:: Record set ::

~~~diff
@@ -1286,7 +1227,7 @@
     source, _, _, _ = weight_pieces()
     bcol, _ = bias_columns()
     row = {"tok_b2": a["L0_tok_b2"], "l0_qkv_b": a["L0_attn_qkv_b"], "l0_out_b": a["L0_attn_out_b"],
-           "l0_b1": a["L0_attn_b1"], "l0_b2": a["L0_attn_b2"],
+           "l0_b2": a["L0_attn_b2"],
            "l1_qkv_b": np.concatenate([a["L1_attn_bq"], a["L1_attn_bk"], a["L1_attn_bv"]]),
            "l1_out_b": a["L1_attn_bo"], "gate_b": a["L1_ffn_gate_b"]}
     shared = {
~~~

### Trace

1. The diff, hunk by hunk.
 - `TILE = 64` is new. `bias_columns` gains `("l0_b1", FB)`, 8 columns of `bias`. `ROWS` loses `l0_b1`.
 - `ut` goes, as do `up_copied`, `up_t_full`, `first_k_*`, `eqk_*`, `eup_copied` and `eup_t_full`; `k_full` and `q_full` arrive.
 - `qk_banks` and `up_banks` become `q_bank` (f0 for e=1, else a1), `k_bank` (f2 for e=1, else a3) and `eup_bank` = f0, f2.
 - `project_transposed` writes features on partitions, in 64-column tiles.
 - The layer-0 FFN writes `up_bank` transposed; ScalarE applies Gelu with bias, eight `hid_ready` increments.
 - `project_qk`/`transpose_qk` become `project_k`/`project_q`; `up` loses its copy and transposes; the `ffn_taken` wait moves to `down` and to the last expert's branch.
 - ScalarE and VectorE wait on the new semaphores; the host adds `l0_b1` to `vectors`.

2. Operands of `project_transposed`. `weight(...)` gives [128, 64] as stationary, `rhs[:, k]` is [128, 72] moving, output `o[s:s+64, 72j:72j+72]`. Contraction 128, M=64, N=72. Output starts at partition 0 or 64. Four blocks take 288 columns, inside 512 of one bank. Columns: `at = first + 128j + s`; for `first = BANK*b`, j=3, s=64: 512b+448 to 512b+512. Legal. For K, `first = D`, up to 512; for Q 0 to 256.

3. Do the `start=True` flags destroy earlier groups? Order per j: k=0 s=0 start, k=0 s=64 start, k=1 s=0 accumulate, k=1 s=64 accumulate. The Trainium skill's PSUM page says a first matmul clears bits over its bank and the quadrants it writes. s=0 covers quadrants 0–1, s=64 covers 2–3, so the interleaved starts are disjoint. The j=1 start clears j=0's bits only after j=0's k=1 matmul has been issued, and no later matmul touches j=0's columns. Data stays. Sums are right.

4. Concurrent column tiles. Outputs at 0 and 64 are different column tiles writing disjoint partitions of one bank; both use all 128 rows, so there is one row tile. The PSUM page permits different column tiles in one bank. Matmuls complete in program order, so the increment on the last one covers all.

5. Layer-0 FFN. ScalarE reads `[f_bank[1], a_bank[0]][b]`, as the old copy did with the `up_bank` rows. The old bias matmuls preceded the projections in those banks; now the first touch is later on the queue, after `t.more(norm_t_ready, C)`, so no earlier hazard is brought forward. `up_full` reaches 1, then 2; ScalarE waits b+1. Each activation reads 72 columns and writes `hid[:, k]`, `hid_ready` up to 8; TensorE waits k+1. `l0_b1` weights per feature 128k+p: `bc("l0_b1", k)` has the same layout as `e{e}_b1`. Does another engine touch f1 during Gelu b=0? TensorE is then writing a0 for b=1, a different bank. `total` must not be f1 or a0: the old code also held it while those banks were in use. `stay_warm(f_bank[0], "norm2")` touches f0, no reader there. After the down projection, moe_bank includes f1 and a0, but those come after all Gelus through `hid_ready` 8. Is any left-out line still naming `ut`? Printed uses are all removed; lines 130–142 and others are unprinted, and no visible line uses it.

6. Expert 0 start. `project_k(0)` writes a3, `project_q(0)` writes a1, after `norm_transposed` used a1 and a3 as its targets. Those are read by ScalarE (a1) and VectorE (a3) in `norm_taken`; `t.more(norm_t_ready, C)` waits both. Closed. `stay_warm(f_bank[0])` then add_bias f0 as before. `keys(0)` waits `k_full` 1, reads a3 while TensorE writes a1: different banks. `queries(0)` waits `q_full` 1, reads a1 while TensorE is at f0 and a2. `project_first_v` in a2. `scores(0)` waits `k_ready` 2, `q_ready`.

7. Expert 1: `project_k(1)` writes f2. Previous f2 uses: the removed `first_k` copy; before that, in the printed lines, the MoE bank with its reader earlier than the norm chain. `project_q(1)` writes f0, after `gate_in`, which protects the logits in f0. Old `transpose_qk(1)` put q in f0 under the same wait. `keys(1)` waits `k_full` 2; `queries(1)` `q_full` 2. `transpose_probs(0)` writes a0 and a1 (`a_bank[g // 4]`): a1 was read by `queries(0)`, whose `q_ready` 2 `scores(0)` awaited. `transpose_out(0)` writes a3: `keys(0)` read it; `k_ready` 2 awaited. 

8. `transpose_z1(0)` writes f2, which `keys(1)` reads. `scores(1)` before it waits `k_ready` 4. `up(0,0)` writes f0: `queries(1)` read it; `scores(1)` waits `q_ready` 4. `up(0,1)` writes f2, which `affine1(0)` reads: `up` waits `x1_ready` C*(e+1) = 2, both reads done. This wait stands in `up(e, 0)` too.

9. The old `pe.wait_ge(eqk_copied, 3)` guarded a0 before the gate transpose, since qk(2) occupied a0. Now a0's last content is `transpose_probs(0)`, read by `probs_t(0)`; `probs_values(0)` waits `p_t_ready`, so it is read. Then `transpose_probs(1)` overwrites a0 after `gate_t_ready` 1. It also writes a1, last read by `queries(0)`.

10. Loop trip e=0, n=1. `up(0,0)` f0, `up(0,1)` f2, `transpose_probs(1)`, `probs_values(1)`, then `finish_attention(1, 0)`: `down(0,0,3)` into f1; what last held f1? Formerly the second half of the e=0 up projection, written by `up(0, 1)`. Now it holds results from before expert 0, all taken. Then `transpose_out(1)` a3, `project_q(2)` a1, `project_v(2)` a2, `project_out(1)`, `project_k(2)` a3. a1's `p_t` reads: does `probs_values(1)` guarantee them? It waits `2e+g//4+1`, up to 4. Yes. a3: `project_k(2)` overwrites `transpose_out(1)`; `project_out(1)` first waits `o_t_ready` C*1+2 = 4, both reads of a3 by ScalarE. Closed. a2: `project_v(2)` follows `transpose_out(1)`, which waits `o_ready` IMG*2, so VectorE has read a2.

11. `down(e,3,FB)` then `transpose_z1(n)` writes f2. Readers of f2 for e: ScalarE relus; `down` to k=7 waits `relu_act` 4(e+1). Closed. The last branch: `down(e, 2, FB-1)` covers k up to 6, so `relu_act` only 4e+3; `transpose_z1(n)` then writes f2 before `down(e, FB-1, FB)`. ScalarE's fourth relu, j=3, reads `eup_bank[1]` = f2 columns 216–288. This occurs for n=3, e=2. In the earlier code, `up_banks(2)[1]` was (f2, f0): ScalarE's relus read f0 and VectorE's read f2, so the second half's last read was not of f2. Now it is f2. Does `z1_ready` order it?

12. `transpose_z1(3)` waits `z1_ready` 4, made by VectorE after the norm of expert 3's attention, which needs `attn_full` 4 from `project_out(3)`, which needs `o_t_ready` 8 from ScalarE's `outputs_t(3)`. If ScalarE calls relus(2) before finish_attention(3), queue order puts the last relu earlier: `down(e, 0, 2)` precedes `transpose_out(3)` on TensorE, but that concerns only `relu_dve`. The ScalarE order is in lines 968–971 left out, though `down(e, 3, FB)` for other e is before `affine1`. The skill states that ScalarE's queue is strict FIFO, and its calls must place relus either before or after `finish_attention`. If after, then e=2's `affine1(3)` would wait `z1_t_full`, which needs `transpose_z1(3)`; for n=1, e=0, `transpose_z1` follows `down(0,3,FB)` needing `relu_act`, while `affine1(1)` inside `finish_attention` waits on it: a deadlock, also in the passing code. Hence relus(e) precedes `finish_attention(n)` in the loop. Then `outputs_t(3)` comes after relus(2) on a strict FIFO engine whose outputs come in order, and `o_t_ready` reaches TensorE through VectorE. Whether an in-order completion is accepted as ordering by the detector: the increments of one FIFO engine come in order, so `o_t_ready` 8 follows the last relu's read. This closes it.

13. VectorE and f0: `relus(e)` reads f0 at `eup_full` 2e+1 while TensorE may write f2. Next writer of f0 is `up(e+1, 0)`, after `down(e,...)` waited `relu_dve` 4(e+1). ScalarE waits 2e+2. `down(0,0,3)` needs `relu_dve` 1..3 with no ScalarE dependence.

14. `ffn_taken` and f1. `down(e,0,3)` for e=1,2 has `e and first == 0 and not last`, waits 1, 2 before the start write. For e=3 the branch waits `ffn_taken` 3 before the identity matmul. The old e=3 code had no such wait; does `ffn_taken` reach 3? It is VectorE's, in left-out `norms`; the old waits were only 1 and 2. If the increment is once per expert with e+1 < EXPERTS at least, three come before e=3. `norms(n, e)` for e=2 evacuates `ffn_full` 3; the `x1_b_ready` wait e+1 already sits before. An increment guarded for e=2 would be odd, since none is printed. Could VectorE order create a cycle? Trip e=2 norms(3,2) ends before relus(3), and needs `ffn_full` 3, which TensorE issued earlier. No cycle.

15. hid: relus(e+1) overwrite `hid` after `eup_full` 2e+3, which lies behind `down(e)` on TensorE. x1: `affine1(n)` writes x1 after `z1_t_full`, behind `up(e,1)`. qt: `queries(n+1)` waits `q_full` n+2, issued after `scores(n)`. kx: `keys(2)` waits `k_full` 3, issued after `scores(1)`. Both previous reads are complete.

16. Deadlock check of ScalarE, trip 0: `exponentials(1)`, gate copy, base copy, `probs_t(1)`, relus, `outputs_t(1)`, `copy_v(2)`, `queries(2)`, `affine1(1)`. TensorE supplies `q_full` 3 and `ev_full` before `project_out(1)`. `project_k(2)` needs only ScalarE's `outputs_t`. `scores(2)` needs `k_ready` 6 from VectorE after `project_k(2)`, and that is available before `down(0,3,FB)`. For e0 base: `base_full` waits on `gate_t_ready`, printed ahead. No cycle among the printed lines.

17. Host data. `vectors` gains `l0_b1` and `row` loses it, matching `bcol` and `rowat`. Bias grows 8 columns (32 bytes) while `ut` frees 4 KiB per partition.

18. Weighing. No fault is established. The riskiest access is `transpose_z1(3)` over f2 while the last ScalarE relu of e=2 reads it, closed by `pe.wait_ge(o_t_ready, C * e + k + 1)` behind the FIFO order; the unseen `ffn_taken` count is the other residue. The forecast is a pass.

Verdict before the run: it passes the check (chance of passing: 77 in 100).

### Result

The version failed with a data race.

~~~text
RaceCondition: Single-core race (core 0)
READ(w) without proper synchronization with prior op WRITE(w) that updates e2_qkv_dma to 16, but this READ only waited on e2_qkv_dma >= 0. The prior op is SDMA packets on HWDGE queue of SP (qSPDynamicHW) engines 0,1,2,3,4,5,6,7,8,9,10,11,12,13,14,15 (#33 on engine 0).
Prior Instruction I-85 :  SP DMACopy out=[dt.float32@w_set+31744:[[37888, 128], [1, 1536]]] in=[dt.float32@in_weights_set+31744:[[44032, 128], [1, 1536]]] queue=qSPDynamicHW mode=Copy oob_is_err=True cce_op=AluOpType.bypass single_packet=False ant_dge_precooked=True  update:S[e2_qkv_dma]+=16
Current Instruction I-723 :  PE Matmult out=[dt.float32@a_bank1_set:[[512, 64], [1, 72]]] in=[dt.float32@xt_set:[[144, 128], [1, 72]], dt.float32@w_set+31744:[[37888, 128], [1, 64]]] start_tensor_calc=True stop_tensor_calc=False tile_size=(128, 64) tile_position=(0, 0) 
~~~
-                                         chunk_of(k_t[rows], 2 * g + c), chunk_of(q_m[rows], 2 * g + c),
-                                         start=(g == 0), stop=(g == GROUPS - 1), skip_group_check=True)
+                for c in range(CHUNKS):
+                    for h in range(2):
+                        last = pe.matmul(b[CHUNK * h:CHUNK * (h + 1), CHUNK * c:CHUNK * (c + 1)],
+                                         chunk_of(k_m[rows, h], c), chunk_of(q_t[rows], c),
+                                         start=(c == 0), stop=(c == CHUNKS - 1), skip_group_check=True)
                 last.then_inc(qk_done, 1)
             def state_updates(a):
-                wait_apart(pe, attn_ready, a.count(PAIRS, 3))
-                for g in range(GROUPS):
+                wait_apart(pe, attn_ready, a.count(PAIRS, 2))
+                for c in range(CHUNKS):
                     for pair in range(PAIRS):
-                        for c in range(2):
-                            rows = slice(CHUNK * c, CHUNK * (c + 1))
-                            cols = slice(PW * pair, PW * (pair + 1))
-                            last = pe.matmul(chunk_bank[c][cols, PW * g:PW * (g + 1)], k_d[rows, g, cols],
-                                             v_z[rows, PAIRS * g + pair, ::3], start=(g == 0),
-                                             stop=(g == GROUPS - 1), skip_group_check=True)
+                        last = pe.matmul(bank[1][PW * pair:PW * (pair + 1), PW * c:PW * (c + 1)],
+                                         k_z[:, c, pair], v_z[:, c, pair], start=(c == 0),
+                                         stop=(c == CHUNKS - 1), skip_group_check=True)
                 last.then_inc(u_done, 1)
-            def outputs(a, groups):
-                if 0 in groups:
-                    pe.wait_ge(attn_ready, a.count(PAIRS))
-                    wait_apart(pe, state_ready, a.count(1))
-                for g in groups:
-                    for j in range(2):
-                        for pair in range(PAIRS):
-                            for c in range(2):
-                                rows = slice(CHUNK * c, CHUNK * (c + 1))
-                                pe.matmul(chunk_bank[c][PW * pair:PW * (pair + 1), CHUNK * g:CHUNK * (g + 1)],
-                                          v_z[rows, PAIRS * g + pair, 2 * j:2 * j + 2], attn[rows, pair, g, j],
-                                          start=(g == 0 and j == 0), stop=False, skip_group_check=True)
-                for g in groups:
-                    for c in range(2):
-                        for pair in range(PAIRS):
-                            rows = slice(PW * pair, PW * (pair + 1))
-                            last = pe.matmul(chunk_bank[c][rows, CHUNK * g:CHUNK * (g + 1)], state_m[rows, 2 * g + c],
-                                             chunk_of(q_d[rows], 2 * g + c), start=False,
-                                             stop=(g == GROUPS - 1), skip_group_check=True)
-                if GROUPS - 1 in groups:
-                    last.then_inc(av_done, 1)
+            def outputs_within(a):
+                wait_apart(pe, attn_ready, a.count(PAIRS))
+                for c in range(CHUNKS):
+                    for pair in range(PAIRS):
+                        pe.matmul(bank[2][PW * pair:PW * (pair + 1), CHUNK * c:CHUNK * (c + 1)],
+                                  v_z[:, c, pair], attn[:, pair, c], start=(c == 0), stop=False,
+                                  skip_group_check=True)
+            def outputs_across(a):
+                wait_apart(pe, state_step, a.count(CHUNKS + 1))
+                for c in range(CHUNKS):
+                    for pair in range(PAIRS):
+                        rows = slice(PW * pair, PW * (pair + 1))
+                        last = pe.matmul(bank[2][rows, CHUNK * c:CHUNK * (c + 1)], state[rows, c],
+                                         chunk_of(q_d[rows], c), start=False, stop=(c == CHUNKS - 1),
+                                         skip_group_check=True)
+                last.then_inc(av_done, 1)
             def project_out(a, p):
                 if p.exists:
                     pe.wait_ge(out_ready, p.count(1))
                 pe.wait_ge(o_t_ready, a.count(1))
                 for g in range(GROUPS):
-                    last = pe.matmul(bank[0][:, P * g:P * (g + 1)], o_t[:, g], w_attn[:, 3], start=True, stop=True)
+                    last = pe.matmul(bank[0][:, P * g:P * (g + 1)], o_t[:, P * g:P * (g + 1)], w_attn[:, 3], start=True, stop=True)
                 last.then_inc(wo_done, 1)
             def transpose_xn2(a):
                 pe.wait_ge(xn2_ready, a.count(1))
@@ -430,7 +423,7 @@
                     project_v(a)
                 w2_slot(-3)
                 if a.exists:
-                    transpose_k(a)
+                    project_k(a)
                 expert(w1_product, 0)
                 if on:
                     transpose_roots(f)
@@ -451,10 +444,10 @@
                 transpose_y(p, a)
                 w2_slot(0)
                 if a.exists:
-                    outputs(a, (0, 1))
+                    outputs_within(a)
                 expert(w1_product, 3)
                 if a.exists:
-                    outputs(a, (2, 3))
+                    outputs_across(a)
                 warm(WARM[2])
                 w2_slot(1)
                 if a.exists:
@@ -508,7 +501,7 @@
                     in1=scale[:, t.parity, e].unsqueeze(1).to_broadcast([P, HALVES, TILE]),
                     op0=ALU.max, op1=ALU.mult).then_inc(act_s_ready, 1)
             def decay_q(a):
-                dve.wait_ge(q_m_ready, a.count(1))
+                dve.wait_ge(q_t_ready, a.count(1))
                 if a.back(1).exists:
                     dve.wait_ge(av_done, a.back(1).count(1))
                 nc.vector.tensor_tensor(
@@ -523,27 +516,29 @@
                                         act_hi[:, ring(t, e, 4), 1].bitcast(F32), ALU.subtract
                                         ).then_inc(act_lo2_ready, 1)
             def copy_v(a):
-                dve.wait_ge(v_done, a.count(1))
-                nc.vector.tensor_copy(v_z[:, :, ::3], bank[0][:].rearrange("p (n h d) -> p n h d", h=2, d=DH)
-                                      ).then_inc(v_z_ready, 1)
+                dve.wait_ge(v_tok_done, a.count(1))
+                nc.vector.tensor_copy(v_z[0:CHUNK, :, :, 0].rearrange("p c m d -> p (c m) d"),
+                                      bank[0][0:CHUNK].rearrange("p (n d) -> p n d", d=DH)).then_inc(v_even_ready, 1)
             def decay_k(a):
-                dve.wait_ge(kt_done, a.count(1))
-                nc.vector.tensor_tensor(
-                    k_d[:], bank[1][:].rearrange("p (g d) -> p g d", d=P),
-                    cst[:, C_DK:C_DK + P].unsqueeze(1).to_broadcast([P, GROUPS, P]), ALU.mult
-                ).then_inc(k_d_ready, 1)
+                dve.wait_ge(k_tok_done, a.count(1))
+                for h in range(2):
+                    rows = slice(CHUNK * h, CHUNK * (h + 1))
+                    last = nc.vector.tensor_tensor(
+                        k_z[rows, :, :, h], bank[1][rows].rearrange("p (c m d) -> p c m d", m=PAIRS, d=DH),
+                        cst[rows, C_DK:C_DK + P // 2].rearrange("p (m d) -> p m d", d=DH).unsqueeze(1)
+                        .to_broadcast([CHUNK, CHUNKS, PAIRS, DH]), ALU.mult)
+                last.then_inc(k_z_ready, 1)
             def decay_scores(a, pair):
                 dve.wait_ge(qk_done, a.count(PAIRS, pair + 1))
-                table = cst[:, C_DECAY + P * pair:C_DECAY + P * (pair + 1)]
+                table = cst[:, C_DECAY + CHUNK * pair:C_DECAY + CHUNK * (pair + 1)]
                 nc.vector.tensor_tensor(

:::

How to complete this task:
Filter the data for the string "vectors" and copy every line that has it.

Reply to the exercise:
 - ScalarE and VectorE wait on the new semaphores; the host adds `l0_b1` to `vectors`.
17. Host data. `vectors` gains `l0_b1` and `row` loses it, matching `bcol` and `rowat`. Bias grows 8 columns (32 bytes) while `ut` frees 4 KiB per partition.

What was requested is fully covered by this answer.